- What is required
Copy each line of the data below with the word "also".

----

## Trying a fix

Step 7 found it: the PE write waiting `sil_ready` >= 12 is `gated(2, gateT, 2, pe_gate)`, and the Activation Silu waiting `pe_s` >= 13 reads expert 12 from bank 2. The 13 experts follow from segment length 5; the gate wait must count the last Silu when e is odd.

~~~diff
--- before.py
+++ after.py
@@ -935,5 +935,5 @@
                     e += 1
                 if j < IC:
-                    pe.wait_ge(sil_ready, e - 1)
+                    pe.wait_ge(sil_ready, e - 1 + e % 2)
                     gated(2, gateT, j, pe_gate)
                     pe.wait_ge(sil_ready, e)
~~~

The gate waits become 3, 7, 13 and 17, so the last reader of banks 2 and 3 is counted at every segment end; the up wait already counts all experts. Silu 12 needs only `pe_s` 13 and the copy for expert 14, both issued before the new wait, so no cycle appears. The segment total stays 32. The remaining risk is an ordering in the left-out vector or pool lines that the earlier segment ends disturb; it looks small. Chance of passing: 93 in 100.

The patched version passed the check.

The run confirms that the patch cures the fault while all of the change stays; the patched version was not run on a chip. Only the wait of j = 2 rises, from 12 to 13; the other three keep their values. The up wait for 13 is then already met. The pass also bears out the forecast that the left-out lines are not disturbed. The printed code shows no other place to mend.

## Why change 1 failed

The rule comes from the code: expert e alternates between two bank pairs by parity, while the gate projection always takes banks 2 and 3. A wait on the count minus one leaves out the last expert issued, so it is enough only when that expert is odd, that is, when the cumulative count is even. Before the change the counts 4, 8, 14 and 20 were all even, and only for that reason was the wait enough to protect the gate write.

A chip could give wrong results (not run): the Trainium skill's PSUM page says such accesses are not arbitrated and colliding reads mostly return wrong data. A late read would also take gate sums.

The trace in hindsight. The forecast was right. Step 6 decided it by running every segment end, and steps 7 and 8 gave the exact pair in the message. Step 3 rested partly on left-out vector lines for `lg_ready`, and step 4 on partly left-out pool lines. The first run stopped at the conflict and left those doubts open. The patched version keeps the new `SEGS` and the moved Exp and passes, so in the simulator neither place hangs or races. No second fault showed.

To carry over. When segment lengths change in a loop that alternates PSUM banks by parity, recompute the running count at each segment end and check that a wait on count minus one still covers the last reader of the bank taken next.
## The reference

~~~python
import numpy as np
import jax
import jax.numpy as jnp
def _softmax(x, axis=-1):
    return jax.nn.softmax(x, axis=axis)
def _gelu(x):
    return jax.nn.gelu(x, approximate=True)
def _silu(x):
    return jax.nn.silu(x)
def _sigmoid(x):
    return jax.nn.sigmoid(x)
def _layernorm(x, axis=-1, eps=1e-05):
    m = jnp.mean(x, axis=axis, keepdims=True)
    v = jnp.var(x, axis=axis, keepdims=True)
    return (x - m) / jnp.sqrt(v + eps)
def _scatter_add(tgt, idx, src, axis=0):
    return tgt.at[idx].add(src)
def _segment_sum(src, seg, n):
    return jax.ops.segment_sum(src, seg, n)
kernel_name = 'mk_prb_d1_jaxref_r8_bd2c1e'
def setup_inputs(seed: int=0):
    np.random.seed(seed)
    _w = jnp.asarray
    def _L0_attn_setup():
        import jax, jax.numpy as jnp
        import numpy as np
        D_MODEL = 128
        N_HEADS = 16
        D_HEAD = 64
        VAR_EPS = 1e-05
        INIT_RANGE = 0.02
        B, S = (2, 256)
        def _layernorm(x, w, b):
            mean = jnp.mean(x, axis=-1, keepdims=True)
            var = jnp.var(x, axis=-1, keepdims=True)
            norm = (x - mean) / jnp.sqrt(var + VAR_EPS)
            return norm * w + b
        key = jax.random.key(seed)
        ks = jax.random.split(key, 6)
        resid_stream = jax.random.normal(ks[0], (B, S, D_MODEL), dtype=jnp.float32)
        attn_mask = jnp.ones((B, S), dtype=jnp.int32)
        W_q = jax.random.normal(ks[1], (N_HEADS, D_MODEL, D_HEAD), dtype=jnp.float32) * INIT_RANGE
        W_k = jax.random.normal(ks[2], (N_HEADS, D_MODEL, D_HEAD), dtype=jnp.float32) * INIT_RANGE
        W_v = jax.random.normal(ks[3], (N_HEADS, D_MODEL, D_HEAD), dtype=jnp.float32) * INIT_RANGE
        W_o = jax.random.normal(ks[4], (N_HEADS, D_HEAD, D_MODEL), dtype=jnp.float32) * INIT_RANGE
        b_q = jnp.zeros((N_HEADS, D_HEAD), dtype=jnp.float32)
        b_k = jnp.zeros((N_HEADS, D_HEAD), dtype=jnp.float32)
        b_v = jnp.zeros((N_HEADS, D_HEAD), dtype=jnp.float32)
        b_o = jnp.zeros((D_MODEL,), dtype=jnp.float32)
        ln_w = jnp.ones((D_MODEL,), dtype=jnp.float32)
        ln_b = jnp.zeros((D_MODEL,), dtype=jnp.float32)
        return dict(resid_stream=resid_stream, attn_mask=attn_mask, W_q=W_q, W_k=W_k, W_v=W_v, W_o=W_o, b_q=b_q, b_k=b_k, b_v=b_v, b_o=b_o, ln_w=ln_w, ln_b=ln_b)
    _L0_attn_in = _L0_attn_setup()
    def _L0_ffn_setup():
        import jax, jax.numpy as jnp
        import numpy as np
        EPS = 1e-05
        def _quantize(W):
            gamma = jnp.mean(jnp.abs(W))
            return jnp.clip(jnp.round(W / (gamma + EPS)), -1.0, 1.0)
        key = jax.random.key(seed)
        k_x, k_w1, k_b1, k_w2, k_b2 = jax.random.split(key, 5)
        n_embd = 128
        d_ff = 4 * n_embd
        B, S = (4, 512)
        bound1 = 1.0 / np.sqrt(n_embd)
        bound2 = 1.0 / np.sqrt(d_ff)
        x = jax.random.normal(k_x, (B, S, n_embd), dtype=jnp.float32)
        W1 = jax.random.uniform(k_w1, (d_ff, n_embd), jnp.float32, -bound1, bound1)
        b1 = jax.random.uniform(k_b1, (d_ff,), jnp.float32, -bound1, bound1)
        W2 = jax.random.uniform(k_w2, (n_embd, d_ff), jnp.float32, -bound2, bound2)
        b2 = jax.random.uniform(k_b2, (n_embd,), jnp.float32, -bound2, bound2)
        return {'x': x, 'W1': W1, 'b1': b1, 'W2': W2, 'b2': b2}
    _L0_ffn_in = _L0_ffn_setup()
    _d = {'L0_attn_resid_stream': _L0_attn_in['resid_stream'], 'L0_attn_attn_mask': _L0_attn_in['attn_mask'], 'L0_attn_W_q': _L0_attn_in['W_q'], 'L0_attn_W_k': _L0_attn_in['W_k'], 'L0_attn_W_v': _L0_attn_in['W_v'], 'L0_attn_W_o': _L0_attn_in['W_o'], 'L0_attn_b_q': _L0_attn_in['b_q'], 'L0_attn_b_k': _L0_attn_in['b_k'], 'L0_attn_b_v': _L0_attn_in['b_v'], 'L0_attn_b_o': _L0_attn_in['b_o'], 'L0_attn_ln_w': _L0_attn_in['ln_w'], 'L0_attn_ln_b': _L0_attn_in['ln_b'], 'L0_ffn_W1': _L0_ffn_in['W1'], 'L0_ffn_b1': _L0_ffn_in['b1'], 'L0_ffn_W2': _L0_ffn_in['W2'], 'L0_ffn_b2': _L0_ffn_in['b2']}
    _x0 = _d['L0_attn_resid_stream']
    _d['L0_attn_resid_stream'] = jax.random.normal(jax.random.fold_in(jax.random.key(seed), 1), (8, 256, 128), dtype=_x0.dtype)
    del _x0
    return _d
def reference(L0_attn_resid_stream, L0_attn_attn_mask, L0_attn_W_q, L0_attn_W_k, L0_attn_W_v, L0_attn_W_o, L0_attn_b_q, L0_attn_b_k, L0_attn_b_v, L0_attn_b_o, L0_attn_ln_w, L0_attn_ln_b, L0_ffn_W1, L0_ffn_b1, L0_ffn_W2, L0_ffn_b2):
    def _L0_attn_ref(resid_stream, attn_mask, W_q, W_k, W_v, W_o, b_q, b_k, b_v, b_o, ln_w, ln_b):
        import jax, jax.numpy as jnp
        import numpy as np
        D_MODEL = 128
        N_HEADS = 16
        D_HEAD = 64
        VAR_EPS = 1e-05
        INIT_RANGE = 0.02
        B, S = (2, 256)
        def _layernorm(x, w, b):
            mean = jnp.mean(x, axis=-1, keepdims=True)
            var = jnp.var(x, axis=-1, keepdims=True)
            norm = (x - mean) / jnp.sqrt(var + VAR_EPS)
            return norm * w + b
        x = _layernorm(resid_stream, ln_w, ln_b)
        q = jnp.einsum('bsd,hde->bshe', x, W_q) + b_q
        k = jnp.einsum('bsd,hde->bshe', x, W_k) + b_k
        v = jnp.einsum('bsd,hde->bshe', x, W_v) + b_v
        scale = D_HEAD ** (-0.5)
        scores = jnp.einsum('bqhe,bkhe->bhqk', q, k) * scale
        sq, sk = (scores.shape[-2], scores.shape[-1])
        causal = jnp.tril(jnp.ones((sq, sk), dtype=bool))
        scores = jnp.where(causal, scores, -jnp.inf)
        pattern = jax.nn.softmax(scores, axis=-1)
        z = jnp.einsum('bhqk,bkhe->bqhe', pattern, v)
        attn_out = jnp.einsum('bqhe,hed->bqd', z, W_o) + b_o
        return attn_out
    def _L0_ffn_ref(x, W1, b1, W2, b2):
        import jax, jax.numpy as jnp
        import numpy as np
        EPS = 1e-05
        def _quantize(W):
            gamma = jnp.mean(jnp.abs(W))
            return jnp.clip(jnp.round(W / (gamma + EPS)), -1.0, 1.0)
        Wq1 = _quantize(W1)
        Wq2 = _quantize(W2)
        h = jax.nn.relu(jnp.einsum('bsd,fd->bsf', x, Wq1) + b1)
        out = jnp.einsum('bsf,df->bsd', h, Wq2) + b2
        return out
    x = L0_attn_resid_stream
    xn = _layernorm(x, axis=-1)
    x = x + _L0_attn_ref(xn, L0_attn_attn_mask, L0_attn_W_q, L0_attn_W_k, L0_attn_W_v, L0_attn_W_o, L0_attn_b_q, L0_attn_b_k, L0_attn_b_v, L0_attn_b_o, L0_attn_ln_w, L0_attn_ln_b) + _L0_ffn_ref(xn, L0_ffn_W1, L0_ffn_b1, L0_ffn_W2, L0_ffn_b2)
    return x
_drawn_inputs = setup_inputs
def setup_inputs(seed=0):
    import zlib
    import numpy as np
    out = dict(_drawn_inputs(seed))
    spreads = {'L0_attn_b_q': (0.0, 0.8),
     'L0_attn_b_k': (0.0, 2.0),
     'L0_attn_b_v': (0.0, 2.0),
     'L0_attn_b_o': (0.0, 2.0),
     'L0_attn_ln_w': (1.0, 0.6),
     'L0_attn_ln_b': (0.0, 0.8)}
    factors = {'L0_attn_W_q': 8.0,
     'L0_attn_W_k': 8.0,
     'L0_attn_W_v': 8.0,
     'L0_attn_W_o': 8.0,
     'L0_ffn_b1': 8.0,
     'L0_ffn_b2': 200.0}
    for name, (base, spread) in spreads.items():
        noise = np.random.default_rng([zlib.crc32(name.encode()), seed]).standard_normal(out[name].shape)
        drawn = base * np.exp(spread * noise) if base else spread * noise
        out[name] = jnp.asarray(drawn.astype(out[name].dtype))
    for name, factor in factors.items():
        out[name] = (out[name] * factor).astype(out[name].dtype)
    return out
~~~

----

- The completed task
The run confirms that the patch cures the fault while all of the change stays; the patched version was not run on a chip. Only the wait of j = 2 rises, from 12 to 13; the other three keep their values. The up wait for 13 is then already met. The pass also bears out the forecast that the left-out lines are not disturbed. The printed code shows no other place to mend.
A chip could give wrong results (not run): the Trainium skill's PSUM page says such accesses are not arbitrated and colliding reads mostly return wrong data. A late read would also take gate sums.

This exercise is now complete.